### RECORDS FOR THE EXERCISE

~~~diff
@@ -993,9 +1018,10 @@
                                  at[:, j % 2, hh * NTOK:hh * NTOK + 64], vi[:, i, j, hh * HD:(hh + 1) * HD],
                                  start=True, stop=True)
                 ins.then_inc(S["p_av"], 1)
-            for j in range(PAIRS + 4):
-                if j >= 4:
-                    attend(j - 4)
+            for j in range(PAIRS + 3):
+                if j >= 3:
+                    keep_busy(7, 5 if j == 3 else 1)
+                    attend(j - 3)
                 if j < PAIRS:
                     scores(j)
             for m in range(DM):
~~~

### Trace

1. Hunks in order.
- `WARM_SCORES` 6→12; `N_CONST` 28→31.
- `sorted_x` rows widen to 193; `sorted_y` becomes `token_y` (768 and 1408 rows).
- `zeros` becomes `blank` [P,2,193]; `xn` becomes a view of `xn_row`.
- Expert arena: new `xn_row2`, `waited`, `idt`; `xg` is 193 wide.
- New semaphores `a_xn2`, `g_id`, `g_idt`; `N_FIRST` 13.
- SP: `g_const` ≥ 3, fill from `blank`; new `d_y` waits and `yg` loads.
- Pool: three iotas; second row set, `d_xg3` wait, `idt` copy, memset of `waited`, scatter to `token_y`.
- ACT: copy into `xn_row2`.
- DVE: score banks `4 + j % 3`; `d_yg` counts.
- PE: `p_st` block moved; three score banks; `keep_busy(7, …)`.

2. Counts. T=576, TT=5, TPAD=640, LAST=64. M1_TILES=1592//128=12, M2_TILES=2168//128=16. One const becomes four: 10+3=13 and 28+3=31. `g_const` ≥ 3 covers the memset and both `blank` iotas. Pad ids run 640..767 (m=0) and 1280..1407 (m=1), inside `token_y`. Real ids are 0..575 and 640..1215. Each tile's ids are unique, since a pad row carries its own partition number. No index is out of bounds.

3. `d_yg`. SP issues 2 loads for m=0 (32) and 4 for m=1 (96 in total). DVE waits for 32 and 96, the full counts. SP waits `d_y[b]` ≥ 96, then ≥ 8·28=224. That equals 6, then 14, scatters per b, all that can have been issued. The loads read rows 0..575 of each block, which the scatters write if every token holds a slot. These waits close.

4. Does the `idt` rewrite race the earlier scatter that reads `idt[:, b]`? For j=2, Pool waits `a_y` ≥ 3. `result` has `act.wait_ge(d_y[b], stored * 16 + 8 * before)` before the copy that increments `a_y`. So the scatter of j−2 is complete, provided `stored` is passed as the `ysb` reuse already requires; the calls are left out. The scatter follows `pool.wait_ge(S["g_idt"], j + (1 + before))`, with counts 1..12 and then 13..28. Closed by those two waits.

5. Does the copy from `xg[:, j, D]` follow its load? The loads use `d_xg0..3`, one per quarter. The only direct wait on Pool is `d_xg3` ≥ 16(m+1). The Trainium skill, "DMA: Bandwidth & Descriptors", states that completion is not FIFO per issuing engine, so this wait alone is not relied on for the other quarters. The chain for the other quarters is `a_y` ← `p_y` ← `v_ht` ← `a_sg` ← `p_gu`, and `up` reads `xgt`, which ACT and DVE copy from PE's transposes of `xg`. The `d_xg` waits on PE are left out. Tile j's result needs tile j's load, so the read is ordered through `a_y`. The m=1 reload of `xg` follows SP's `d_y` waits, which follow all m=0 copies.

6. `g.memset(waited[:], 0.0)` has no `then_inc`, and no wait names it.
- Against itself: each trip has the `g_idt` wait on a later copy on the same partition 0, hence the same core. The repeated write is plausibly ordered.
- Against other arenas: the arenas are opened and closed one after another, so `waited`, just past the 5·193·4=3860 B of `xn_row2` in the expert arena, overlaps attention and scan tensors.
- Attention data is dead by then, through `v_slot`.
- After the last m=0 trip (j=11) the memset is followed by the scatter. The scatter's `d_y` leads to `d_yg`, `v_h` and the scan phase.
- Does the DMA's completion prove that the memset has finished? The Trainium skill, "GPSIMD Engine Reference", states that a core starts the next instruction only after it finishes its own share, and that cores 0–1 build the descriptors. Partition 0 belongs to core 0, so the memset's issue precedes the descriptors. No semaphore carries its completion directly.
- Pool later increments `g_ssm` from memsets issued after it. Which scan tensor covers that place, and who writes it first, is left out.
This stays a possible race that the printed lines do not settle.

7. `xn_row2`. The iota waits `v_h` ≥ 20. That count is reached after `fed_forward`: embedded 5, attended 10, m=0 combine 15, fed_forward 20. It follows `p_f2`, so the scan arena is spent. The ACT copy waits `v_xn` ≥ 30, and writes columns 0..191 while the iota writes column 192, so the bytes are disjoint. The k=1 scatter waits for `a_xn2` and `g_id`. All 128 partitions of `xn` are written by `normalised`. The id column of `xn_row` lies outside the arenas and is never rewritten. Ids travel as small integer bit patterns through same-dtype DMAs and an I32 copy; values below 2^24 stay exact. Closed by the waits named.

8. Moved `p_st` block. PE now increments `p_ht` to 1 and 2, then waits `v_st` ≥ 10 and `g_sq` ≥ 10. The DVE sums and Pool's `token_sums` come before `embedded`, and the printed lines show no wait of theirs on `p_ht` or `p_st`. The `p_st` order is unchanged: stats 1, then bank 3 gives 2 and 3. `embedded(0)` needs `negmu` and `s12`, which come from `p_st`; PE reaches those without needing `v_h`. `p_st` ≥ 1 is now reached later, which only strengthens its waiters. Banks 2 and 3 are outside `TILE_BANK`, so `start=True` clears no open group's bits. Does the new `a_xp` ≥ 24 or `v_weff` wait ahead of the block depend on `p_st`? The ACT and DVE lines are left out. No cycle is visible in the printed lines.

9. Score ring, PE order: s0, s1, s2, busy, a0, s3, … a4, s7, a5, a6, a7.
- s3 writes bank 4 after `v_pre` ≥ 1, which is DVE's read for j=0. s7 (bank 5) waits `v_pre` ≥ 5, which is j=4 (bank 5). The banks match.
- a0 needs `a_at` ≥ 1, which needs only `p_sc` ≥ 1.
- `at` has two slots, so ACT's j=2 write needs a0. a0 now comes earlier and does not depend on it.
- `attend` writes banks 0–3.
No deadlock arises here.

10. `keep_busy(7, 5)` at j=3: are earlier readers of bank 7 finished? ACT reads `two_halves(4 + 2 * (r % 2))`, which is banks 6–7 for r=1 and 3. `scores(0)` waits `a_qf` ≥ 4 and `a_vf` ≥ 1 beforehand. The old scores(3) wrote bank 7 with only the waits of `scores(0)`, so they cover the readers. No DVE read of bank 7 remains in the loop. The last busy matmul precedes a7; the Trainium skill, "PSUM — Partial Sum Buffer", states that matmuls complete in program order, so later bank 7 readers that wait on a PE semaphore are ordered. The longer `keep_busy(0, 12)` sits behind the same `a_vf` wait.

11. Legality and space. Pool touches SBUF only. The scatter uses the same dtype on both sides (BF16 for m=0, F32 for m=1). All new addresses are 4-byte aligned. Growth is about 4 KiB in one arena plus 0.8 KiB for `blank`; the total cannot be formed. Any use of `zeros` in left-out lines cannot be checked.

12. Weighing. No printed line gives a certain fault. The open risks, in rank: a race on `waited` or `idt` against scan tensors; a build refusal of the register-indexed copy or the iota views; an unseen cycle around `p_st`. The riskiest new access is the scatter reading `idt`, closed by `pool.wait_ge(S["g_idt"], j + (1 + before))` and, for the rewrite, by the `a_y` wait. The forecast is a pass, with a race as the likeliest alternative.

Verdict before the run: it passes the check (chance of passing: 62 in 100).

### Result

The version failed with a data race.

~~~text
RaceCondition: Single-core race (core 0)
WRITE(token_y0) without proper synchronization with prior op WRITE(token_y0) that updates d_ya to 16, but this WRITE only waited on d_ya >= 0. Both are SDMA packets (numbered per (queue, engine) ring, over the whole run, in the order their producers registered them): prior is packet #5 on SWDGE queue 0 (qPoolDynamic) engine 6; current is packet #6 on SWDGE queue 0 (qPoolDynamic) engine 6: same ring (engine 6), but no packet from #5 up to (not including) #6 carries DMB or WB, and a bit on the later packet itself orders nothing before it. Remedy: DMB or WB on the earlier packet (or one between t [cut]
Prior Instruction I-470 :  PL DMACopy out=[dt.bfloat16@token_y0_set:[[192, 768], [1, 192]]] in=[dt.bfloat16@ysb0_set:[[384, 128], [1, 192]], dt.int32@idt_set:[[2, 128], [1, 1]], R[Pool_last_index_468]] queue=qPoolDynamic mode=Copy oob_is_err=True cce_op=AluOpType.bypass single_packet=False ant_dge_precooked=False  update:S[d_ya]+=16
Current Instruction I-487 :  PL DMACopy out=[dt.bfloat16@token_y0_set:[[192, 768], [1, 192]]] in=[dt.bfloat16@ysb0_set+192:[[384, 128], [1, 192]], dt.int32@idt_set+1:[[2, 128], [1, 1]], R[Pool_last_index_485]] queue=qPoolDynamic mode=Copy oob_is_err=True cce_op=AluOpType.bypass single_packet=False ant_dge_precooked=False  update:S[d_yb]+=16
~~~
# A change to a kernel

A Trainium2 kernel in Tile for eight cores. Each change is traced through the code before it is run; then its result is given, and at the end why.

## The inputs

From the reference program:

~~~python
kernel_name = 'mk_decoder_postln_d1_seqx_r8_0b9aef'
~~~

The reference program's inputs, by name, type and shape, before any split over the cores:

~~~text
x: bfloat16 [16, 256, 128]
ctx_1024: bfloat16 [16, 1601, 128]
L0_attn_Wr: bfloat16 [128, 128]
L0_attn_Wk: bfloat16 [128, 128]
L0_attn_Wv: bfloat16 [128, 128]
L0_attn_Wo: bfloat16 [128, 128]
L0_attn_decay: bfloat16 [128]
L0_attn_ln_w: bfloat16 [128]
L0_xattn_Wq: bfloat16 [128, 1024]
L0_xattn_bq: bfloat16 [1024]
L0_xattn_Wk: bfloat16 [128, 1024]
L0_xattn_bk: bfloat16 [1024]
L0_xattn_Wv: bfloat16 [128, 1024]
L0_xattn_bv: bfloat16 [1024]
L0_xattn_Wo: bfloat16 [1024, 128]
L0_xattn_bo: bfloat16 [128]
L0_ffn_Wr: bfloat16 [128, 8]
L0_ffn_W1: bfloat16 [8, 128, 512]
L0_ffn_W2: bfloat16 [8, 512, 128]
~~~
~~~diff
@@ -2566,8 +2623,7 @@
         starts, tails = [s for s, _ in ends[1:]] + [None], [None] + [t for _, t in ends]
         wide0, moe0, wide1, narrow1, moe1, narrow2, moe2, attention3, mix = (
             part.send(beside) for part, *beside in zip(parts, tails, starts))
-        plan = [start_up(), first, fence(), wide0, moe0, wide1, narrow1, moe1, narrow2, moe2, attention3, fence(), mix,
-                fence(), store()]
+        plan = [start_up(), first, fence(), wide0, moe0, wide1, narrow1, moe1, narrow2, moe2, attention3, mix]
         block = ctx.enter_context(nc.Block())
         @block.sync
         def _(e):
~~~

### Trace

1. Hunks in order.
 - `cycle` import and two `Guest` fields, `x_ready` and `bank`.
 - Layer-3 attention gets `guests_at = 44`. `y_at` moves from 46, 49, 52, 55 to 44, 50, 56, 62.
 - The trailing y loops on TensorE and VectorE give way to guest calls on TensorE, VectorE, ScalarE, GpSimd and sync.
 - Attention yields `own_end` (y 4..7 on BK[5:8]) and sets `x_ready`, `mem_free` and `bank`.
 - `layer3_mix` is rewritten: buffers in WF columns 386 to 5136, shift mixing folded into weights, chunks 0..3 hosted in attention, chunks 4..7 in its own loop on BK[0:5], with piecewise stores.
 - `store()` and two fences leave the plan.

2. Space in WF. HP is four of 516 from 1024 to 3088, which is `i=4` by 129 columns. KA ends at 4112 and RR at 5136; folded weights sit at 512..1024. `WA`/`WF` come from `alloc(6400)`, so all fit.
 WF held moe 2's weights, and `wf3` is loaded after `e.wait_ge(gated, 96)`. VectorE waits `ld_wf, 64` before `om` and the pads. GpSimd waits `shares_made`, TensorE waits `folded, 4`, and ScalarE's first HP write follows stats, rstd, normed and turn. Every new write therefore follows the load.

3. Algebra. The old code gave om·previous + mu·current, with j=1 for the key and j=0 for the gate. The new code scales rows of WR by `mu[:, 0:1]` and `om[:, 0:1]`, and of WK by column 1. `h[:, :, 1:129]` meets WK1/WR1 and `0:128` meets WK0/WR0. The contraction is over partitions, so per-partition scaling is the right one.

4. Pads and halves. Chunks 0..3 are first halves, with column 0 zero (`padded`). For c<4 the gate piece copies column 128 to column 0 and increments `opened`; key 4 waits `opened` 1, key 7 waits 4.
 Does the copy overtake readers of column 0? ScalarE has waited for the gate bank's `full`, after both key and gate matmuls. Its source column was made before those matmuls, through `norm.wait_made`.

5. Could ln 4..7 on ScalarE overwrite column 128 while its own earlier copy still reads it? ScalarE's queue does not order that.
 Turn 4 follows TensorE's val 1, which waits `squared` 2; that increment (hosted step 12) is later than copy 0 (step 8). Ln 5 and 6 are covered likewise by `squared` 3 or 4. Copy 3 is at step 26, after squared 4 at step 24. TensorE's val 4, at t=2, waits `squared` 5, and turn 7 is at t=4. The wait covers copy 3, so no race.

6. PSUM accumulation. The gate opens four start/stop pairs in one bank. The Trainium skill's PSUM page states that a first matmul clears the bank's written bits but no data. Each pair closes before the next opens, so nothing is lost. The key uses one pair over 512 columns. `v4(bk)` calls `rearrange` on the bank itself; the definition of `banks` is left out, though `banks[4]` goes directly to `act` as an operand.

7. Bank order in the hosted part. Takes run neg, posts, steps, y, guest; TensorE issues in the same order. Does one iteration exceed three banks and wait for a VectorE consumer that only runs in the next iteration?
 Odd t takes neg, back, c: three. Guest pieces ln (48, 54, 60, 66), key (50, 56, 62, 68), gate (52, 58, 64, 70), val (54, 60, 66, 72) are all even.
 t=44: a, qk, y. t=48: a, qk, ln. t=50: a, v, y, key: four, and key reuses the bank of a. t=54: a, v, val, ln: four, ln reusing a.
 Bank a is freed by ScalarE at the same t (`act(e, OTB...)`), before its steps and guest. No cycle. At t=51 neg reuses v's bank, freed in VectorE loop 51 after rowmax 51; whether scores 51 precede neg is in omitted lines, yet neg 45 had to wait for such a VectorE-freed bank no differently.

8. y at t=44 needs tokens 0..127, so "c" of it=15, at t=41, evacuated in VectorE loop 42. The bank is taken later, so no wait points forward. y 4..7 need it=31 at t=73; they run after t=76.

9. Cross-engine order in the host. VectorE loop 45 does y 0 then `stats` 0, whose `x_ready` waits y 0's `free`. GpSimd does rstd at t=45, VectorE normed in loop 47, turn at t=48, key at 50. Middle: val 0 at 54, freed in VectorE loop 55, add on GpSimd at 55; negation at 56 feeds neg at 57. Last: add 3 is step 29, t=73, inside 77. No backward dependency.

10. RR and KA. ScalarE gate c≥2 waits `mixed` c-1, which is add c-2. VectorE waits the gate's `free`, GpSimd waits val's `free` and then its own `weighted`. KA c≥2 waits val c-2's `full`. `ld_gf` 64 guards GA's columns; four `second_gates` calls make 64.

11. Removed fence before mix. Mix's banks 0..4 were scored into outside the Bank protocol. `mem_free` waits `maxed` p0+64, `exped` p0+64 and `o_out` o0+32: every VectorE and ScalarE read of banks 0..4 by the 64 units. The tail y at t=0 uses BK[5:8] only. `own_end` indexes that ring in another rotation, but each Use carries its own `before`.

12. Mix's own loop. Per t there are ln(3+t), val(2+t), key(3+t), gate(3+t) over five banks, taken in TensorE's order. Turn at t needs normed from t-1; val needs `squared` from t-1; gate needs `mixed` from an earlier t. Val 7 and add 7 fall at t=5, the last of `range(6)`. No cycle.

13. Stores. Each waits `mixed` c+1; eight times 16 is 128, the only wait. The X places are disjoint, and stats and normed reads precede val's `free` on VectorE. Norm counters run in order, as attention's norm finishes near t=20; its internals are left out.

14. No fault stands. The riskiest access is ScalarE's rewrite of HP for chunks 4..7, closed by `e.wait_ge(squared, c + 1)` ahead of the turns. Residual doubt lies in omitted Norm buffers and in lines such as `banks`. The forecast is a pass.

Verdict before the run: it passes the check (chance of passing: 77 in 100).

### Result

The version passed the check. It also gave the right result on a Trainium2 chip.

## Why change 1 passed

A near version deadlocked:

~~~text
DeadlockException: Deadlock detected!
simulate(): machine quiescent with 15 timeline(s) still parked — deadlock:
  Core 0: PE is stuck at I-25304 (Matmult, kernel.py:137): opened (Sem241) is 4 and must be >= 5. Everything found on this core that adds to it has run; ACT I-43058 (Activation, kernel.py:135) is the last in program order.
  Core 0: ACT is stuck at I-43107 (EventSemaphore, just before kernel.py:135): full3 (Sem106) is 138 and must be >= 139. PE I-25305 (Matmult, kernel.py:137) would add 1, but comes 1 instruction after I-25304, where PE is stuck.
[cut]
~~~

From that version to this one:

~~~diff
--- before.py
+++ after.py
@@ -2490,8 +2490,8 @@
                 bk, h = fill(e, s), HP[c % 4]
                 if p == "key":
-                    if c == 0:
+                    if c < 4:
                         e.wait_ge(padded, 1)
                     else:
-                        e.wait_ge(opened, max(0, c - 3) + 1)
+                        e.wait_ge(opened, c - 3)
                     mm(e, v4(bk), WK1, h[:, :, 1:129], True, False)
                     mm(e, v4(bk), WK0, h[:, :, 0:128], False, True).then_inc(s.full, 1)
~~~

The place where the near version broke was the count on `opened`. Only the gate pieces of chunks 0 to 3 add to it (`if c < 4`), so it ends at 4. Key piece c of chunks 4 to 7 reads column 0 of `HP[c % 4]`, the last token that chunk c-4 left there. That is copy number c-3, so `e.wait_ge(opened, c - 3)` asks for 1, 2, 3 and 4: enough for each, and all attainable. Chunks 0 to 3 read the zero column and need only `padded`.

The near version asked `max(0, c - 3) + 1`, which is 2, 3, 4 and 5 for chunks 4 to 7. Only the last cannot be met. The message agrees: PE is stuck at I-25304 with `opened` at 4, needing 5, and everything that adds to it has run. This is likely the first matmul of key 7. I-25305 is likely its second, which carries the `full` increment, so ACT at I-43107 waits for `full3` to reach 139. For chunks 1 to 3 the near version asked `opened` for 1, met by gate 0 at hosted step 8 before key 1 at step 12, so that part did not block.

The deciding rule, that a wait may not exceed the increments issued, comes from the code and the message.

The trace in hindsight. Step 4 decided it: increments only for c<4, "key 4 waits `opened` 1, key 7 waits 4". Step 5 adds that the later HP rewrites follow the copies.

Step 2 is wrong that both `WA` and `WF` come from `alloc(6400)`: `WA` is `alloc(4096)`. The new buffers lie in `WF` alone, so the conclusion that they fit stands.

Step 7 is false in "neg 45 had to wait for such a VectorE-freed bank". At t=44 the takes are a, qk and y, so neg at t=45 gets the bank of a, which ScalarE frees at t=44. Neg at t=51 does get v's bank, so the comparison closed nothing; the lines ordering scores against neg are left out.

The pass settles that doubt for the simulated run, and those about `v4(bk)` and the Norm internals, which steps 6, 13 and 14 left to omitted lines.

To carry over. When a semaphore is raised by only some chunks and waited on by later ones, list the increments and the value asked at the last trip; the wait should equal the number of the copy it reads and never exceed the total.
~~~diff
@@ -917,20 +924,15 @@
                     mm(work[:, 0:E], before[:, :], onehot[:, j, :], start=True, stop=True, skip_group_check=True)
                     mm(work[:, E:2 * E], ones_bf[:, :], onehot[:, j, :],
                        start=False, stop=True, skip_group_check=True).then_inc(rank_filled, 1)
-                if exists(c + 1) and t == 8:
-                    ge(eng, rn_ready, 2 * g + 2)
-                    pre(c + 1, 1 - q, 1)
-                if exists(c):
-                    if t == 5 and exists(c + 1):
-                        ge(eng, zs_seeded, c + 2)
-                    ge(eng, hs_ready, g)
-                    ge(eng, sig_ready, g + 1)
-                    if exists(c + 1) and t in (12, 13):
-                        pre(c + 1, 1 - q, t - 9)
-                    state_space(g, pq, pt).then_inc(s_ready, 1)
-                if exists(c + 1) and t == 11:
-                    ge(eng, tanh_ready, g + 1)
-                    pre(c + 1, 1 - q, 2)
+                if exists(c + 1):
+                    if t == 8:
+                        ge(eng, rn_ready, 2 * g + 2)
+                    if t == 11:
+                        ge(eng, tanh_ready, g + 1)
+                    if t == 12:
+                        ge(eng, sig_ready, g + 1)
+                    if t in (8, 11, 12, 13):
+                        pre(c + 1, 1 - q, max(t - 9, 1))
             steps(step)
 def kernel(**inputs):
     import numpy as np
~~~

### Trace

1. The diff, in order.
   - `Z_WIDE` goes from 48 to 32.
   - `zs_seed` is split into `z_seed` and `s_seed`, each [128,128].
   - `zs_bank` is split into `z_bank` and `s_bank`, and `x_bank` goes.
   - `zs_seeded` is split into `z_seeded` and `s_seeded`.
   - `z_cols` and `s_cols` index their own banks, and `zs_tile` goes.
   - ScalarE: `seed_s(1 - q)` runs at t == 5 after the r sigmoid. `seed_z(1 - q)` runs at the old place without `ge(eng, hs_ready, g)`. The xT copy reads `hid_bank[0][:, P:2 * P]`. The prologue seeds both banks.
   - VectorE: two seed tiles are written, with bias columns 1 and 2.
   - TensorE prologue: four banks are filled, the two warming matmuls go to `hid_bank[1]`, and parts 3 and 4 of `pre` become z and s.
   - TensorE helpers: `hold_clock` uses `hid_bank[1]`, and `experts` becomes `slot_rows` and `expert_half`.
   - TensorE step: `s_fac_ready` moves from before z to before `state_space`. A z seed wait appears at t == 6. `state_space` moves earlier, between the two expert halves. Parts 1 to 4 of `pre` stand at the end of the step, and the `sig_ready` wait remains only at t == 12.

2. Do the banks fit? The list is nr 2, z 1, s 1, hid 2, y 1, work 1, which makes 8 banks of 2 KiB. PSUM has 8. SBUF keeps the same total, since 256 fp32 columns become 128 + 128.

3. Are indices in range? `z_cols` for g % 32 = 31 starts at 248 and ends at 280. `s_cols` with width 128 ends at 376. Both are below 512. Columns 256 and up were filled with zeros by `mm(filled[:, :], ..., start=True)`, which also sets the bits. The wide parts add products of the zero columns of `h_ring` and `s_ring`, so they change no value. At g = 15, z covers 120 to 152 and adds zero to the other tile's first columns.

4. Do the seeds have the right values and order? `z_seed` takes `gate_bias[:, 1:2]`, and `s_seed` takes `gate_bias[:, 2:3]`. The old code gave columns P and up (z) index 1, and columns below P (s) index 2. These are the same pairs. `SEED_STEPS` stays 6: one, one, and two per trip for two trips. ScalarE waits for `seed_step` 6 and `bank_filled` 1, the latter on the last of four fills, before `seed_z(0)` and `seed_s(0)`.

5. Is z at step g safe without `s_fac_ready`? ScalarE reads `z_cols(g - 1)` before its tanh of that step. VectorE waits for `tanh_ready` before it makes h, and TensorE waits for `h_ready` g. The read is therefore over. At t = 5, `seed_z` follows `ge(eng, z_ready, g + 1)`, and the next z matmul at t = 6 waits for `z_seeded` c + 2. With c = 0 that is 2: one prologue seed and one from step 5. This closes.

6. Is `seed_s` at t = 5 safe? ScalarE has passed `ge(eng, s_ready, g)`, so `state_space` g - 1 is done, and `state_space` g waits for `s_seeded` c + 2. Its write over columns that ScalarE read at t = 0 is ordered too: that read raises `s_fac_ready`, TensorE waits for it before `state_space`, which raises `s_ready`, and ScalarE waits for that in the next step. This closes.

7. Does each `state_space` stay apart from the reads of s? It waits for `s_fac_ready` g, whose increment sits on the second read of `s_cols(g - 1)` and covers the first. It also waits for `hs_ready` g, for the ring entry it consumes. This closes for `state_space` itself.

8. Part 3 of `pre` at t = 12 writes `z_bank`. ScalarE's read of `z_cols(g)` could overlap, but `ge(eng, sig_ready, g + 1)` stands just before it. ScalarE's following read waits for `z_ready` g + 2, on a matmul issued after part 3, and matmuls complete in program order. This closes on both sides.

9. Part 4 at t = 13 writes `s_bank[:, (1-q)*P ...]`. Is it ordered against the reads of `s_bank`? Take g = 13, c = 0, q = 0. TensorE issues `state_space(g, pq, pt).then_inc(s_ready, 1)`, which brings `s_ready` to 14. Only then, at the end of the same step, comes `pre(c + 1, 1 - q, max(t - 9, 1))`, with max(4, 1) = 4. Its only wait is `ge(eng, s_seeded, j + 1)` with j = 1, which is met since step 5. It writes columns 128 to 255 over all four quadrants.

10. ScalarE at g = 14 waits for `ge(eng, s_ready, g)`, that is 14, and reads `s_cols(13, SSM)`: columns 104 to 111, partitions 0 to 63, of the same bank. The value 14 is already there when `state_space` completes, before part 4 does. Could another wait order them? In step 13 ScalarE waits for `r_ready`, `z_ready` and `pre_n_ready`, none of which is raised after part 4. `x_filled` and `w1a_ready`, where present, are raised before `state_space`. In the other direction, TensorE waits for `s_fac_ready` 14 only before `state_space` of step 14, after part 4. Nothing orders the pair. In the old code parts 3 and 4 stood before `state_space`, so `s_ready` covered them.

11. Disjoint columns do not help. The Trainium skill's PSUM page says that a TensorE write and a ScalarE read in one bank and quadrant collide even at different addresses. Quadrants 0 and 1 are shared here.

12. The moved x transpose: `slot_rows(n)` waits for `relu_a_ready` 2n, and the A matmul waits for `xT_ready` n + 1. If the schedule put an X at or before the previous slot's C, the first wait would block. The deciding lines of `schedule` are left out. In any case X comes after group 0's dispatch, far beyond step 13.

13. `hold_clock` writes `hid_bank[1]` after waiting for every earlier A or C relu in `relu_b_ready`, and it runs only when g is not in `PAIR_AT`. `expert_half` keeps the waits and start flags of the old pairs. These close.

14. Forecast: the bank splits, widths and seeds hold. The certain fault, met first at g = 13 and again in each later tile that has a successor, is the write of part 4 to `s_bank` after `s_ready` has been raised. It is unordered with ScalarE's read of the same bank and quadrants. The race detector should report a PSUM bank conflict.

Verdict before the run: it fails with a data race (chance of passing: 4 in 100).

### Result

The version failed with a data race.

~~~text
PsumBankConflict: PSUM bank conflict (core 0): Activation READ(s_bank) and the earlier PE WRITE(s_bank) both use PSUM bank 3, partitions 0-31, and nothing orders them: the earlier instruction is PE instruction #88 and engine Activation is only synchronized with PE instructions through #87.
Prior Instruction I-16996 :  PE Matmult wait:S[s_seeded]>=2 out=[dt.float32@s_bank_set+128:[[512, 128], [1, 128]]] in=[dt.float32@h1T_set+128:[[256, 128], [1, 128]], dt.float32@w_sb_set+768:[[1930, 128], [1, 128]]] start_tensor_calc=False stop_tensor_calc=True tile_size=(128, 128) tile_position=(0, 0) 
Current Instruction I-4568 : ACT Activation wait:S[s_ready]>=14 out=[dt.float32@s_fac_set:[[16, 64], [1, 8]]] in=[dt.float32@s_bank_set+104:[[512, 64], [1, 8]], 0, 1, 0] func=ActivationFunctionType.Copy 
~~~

######

WORK INSTRUCTION >> What you give back should be exactly the lines of the data above from the line with "4. Does the" through the line with "- Attention data", both of those included, and nothing more.

EXERCISE OUTPUT >>
4. Does the `idt` rewrite race the earlier scatter that reads `idt[:, b]`? For j=2, Pool waits `a_y` ≥ 3. `result` has `act.wait_ge(d_y[b], stored * 16 + 8 * before)` before the copy that increments `a_y`. So the scatter of j−2 is complete, provided `stored` is passed as the `ysb` reuse already requires; the calls are left out. The scatter follows `pool.wait_ge(S["g_idt"], j + (1 + before))`, with counts 1..12 and then 13..28. Closed by those two waits.

5. Does the copy from `xg[:, j, D]` follow its load? The loads use `d_xg0..3`, one per quarter. The only direct wait on Pool is `d_xg3` ≥ 16(m+1). The Trainium skill, "DMA: Bandwidth & Descriptors", states that completion is not FIFO per issuing engine, so this wait alone is not relied on for the other quarters. The chain for the other quarters is `a_y` ← `p_y` ← `v_ht` ← `a_sg` ← `p_gu`, and `up` reads `xgt`, which ACT and DVE copy from PE's transposes of `xg`. The `d_xg` waits on PE are left out. Tile j's result needs tile j's load, so the read is ordered through `a_y`. The m=1 reload of `xg` follows SP's `d_y` waits, which follow all m=0 copies.

6. `g.memset(waited[:], 0.0)` has no `then_inc`, and no wait names it.
- Against itself: each trip has the `g_idt` wait on a later copy on the same partition 0, hence the same core. The repeated write is plausibly ordered.
- Against other arenas: the arenas are opened and closed one after another, so `waited`, just past the 5·193·4=3860 B of `xn_row2` in the expert arena, overlaps attention and scan tensors.
- Attention data is dead by then, through `v_slot`.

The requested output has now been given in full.